不等晨君說話,月神轉眸時臉上劃過一絲偏執,道:“你若不想補辦……”
晨君立即打斷,猛地揚聲說:“當然要補辦!你爲甚麼總懷疑我對你的感情?在你眼裏,我對這件事就這麼不上心嗎?”
“……”月神緊緊抿脣,她不是這個意思。
正要開口解釋,外頭突然響起陣陣忙亂的腳步聲,有仙者急步而來:“晨君!天庭邊界被妖圍攻,請速去支援!”
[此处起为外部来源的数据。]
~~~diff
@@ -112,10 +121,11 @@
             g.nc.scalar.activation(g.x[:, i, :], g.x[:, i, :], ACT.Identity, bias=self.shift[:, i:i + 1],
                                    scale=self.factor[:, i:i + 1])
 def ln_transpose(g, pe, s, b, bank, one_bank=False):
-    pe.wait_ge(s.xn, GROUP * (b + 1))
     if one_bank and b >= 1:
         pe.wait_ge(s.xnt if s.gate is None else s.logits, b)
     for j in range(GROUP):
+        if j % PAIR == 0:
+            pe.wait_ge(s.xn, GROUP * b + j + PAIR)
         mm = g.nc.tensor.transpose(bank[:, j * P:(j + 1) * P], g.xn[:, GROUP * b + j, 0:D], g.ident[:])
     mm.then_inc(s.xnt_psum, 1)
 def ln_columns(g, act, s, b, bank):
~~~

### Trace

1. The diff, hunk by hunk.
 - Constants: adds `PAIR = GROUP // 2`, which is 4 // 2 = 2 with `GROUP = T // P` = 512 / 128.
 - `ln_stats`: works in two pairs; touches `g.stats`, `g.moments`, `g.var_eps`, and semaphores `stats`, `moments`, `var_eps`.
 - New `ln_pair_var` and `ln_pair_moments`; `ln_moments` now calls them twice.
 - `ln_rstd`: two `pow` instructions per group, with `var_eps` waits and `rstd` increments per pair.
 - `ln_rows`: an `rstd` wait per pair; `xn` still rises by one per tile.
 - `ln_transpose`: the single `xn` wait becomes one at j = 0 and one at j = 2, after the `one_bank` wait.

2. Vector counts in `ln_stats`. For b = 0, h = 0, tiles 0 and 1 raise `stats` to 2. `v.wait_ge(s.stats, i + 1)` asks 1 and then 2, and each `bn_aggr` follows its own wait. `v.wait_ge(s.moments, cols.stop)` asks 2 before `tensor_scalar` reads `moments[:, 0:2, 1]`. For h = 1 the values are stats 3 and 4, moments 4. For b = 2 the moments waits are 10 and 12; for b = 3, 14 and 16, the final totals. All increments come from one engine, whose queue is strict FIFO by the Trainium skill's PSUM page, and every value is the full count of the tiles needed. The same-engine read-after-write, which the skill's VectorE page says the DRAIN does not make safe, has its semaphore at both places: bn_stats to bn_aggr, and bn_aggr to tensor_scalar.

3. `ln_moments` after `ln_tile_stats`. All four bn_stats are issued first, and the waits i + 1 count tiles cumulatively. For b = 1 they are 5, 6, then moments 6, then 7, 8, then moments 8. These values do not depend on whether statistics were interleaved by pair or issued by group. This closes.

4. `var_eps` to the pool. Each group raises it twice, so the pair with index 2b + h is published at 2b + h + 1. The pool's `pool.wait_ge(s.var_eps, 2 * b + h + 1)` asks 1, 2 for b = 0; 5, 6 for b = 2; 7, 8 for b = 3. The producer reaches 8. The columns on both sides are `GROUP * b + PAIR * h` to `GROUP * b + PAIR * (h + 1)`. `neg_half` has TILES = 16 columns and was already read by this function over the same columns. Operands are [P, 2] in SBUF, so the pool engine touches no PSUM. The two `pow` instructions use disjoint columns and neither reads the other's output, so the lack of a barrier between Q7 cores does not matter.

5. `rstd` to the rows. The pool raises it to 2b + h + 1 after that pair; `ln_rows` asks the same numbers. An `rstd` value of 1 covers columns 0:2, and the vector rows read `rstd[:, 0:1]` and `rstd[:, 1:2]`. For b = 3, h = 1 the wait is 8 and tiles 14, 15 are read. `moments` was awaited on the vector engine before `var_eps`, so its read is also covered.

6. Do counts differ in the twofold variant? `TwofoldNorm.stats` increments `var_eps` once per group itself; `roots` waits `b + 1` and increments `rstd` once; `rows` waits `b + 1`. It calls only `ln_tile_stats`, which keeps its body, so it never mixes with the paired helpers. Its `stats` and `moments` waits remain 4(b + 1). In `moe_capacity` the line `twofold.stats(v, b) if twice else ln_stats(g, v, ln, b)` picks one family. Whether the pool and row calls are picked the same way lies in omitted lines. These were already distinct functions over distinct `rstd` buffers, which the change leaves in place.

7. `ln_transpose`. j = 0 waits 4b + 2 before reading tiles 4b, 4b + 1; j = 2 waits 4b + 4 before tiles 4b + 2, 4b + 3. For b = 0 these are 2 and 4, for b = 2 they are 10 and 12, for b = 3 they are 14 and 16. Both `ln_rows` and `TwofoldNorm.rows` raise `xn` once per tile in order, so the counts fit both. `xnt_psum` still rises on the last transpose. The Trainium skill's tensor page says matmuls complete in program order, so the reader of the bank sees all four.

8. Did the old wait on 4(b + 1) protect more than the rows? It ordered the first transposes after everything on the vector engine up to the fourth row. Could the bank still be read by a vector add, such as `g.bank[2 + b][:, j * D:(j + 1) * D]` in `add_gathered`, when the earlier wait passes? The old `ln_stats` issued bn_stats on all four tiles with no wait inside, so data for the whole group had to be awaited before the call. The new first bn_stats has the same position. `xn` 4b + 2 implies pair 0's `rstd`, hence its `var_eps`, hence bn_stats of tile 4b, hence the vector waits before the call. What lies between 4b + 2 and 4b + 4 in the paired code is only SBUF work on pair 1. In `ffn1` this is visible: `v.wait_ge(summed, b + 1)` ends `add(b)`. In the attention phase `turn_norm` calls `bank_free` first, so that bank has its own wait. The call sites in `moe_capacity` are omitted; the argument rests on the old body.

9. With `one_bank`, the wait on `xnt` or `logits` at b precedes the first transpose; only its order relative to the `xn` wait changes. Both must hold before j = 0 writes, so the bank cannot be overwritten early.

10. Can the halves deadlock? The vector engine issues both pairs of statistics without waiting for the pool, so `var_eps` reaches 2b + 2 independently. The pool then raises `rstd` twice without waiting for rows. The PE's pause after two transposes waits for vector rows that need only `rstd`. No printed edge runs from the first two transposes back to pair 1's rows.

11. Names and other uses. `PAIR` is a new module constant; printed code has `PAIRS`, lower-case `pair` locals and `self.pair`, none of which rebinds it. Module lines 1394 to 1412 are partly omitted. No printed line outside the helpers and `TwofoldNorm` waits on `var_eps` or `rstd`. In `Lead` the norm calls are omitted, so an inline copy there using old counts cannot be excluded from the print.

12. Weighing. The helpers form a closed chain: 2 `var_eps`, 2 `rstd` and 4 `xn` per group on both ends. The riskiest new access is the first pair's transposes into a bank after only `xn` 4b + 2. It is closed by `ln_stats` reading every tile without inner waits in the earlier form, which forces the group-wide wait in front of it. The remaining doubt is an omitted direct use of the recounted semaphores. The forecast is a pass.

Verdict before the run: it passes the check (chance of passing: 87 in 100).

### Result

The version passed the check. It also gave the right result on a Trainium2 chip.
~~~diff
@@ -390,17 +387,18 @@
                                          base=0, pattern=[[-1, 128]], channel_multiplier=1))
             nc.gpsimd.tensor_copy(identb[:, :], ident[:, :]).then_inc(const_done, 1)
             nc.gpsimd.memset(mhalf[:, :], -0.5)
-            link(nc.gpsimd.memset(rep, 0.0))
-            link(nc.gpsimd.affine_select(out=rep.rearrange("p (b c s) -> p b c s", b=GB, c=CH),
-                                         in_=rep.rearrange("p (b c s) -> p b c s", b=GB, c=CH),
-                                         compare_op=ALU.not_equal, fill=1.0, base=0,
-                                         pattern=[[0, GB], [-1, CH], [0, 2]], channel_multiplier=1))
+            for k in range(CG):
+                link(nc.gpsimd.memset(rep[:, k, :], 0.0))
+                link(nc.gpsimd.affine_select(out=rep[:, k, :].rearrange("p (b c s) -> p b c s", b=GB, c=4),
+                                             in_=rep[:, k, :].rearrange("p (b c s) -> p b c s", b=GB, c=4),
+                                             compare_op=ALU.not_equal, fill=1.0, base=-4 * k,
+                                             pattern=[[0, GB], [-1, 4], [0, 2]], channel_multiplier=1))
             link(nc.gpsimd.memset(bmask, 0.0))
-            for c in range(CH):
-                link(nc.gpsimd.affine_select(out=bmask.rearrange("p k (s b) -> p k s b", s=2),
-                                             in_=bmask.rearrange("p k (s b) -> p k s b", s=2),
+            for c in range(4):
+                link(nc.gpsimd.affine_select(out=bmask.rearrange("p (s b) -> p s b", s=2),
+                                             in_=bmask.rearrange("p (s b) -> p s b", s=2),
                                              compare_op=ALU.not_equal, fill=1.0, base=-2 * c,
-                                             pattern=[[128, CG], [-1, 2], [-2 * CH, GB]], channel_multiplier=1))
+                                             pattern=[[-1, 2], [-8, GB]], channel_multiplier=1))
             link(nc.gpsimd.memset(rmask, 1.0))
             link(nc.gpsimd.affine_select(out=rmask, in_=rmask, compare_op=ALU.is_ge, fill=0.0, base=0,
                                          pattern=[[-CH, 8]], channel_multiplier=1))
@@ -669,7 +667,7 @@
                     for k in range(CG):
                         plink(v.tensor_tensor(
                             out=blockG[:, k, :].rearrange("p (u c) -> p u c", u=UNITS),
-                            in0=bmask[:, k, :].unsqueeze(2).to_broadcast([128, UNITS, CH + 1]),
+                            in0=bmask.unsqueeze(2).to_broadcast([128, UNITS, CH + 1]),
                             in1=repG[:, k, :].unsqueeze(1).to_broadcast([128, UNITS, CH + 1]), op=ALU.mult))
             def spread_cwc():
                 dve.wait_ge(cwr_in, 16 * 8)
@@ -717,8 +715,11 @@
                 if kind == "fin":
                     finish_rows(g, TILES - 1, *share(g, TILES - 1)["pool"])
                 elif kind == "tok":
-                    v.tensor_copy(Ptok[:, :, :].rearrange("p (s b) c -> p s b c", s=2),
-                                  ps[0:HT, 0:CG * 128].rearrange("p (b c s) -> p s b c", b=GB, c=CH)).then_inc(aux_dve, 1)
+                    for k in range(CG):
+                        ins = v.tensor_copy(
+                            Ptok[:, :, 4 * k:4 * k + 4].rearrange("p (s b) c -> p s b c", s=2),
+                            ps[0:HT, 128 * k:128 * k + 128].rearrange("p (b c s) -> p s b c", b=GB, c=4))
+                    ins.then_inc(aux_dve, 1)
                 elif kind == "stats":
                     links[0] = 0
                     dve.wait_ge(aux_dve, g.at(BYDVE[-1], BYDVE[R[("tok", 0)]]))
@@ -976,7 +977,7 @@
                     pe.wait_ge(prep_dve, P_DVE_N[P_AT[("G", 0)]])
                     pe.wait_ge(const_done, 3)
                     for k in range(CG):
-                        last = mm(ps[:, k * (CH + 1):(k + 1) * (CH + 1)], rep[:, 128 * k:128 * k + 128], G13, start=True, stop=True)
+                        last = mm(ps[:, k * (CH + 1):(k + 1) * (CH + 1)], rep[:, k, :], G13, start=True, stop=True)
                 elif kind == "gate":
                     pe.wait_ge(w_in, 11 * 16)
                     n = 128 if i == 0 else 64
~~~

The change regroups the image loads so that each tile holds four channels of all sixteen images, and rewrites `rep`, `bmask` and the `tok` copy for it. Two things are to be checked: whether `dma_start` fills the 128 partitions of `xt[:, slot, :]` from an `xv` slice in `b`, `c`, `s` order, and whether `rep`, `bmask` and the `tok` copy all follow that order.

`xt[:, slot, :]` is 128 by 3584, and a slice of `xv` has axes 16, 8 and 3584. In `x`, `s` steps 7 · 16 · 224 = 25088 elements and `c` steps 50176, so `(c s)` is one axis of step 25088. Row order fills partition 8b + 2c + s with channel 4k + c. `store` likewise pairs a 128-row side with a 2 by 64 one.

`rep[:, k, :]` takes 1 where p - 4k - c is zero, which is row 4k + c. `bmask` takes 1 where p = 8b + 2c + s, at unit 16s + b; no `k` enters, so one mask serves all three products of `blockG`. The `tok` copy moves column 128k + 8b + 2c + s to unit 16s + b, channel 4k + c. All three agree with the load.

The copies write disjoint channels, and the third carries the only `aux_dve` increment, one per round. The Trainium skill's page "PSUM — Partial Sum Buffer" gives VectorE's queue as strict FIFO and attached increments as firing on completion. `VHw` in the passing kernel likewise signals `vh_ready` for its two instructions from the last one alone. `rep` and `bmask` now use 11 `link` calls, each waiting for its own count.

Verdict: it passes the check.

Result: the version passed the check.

晨君當即起身向外走去,離開前卻突然一頓足,遲疑回頭看向月神。
月神是個深明大義的人,此時若不是剛產子身體虛弱,她甚至要自己扛着劍奔赴前線。她自然不會有任何怨言,還焦急催促道:“你快去,務必要小心!”
晨君點頭,抬掌時幻化出一件法寶。
“這一去不知道甚麼時候才能回來,滿週歲的禮物提前贈予。這柄長劍你替我給長兄,兄隨我姓、弟隨你姓。希望他日後能夠胸懷正義,嚴明大度。”
月神接過劍,鄭重一點頭,同樣抬掌幻化出一支銀鎖鏈,“這條銀鎖鏈受過千萬年月上銀光滋養,珍貴無比。週歲禮那天我將它贈予弟弟,望他日後能如狡黠月光一般,不受邪物侵擾,從此天真無邪、笑容常在。”
屋內有一藤條編製成的搖籃,正隨風微微晃動。分別將劍與鎖放置在搖籃兩側後,兩人又接連步出房間,去焦心戰事。
屋子裏頓時只剩下簡雲臺。
“崔煜和閻王的共感居然是這麼來的?”觀衆們恍然大悟,在彈幕裏討論:
“難怪!我一開始還在想爲甚麼他們兄弟倆姓氏不一樣,原來是一個跟隨父姓一個跟隨母姓。不過也巧,我感覺崔煜確實長得更像月神,閻羅則長得更像晨君。”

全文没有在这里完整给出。